All in all, reservation remains the BJP’s Achilles heel and the party needs to take a nuanced stand which appreciates the severe limitations of reservations in upliftment of socially and economically disadvantaged communities and also does not completely alienate its core upper caste vote.

The Yadavs who have been deprived of political hegemony ever since the RJD president was voted out were keen to be a part of a government where the RJD would be the dominant partner and a likely guarantor of their privileged development.

Lalu Yadav of the RJD (AFP PHOTO/Prakash SINGH) Lalu Yadav of the RJD (AFP PHOTO/Prakash SINGH)

4. Focus on Jobs, Jobs, Jobs

A fourth rationale is that such caste consolidation could have been overcome by pushing through the message that investment was a prerequisite for job creation.

Economic liberals should in future take the onerous task of campaigning for BJP by explaining such economic concepts to the people whose commitment to conditions favorable for investment is exemplified when voting for the RJD as the single largest party in Bihar.

5. BJP had no chief ministerial candidate

The fifth rationale is that the BJP did not project a chief ministerial candidate. Nevertheless, the state BJP did not have any one leader who had mass appeal which transcended across castes and communities and whose popularity could rival that of Nitish. Under such circumstances, BJP did the right thing since the same formula had been successful in Haryana, Maharashtra and Jharkhand.

6. Blaming the good, old ‘communalism’

The sixth and final rationale is expectedly a denouncement of Hindutva and associated ‘communalism’. Hindutva, which foundationally denies the appeasement of any section of society while promoting the establishment of an egalitarian social order vested in a dharmic and spiritual worldview is the antithesis of what is called ‘divisive politics’ in this country. What can be more divisive and unjust than distributing the benefits of material development based on caste, religious or cultural identity instead of actual economic needs?
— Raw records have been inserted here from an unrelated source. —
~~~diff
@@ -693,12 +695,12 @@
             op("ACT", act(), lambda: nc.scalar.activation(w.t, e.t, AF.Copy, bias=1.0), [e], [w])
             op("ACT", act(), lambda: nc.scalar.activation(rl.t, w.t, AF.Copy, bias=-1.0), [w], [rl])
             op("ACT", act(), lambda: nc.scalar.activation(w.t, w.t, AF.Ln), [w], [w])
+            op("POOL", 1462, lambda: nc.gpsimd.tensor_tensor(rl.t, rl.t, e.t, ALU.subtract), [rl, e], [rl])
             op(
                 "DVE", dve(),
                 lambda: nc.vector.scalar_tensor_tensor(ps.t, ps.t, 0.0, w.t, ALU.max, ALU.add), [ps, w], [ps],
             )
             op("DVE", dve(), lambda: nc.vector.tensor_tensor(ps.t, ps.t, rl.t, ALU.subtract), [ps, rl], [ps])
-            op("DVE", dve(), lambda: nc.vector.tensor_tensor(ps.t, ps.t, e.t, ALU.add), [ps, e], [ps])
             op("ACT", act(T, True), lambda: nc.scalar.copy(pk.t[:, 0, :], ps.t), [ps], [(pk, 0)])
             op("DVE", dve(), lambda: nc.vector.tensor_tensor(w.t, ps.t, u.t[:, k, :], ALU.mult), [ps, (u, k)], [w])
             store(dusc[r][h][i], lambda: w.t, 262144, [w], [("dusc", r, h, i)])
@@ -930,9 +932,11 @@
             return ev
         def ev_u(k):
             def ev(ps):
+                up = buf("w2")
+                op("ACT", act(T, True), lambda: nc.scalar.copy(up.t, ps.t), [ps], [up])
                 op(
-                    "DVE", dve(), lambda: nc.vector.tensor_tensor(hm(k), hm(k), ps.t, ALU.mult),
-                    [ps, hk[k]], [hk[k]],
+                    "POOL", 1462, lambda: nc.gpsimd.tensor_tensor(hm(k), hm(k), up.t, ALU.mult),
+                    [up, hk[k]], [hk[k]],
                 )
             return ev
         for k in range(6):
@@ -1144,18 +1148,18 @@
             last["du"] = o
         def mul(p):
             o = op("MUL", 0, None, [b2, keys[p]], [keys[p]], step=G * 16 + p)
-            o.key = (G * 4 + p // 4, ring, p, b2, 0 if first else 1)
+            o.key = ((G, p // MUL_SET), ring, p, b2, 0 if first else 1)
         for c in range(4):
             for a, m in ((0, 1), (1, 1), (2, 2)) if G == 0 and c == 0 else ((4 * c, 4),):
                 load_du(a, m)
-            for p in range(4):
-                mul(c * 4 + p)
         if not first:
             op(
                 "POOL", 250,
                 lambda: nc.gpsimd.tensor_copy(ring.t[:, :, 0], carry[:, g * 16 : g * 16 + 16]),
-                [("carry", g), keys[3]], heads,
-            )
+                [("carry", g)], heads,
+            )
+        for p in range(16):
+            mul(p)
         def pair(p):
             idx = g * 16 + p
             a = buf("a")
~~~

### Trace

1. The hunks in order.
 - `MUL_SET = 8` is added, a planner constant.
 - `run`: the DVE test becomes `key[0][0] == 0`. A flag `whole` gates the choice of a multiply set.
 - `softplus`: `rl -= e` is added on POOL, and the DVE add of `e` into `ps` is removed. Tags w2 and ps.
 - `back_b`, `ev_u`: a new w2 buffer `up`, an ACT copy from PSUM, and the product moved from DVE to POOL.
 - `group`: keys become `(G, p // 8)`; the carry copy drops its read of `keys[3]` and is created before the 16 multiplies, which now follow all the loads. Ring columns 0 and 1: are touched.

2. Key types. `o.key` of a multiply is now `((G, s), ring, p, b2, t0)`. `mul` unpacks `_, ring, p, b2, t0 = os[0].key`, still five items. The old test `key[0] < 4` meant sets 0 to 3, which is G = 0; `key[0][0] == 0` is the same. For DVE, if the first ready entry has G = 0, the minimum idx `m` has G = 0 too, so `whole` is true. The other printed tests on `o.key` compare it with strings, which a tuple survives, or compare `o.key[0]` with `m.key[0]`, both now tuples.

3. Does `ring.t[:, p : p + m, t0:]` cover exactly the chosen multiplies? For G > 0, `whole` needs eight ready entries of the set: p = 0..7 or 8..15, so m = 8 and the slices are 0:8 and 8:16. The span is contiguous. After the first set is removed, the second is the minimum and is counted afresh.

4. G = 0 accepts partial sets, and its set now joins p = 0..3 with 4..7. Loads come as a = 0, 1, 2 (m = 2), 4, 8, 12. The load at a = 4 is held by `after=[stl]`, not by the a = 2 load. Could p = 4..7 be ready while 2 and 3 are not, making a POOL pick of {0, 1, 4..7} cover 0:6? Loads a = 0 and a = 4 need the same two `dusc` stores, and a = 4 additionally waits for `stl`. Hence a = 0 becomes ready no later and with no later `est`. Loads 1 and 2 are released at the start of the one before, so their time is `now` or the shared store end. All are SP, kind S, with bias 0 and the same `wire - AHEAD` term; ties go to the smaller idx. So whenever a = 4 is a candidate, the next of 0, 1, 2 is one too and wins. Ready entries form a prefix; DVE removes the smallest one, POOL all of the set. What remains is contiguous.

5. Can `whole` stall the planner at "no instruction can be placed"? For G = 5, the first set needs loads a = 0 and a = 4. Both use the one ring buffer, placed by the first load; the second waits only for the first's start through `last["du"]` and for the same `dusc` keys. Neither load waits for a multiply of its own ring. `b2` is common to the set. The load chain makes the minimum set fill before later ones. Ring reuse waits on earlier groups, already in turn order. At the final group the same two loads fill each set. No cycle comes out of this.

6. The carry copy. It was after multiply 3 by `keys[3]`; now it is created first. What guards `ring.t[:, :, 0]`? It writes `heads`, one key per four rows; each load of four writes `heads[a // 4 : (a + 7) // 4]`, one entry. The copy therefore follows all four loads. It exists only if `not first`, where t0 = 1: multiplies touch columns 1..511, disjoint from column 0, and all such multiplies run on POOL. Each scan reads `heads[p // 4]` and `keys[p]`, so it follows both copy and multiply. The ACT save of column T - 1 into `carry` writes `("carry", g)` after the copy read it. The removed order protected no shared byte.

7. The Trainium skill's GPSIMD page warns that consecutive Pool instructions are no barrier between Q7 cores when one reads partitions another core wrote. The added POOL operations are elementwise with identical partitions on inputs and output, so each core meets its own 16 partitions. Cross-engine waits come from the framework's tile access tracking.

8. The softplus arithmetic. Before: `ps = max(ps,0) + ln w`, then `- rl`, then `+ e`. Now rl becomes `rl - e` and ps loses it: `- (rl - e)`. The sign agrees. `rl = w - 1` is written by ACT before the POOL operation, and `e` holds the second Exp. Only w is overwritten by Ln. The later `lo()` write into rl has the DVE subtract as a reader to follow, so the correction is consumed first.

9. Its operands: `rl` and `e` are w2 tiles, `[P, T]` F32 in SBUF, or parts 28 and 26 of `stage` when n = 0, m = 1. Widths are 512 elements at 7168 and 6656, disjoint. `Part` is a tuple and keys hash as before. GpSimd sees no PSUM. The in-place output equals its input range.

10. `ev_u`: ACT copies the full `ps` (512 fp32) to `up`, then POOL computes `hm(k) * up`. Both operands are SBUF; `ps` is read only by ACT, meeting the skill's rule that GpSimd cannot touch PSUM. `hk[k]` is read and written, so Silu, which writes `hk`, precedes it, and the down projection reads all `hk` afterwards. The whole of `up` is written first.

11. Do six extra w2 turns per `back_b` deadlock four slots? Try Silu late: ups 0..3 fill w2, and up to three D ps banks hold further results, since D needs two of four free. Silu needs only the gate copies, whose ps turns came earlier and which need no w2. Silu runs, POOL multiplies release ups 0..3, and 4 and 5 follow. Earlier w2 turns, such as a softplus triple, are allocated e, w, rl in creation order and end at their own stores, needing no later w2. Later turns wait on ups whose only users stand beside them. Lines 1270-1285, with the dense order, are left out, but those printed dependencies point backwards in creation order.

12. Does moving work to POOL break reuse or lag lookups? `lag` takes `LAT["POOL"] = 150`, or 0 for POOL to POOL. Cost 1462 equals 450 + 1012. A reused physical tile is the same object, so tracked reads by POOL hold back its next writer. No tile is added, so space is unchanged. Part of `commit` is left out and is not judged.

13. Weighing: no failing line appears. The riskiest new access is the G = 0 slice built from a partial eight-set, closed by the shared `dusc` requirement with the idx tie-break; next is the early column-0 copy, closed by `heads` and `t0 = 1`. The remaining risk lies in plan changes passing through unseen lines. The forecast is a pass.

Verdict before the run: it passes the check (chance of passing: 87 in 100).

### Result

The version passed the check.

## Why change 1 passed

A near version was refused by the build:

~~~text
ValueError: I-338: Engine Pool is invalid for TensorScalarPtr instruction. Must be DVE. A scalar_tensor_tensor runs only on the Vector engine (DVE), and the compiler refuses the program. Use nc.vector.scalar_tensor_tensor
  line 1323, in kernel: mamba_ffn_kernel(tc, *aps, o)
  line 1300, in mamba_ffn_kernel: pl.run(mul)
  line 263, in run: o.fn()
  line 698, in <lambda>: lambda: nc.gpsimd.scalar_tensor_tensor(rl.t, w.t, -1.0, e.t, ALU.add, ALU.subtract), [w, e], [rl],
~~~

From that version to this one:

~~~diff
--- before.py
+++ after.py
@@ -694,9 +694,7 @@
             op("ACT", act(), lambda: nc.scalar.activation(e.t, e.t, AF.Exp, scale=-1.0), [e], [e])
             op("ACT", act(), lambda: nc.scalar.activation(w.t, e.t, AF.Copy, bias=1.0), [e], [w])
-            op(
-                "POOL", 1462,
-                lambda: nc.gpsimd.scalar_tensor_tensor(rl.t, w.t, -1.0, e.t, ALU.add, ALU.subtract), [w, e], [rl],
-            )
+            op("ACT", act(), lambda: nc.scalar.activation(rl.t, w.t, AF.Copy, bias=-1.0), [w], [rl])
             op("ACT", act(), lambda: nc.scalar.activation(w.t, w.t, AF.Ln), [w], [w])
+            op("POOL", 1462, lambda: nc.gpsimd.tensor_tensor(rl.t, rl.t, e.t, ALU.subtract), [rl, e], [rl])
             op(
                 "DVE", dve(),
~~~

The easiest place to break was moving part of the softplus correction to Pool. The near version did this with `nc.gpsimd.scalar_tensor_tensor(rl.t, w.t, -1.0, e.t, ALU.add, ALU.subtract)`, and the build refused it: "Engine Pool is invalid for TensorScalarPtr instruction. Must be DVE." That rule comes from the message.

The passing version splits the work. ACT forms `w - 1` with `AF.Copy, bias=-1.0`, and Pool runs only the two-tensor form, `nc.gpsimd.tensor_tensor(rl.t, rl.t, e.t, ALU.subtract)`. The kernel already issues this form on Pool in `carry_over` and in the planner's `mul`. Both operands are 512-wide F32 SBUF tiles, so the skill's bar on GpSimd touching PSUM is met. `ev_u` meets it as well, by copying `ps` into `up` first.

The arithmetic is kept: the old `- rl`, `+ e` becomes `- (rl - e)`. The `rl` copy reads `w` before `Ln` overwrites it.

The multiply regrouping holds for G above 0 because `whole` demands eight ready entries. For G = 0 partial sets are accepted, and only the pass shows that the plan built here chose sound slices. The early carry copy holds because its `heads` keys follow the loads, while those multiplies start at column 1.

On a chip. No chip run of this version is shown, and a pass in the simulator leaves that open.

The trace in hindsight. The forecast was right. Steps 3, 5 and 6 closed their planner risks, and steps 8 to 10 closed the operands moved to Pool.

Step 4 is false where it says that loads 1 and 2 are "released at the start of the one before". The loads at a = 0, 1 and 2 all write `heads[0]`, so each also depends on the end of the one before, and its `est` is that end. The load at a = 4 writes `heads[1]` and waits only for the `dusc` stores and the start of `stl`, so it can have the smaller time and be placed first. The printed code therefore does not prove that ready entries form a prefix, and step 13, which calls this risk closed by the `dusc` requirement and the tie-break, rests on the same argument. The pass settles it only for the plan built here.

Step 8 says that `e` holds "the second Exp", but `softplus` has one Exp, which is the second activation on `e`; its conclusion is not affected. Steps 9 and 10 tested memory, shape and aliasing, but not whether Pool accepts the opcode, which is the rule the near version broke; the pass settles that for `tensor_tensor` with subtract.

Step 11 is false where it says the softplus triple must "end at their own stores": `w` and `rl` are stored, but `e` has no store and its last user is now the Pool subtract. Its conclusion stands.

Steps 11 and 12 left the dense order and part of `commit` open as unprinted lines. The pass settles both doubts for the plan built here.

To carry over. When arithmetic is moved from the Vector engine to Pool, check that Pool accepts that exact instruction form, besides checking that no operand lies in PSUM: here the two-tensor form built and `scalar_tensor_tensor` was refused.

Therefore, in the absence of Hindutva, all development is morally blind and its presence is essential for creating prospects for genuine development.

Modi and Amit Shah deserve credit for not eschewing from the poll arena even when preliminary ground reports suggested heavy losses for the party. However, Mr Modi, the prime minister should accept personal responsibility for this enormous loss for in case of victory, it would have been him, and him alone who would have been revered as its primary architect. More importantly, at a time when the BJP seems to be in disarray while battling a vicious leftist narrative of ‘intolerance’ and ‘anti-Hindutva’ with ample support from some disgruntled BJP ideologues, he needs to be at the vanguard of galvanizing his forces for the greater battles ahead whose verdict will ultimately determine the nature of India and its civilization in the coming decades.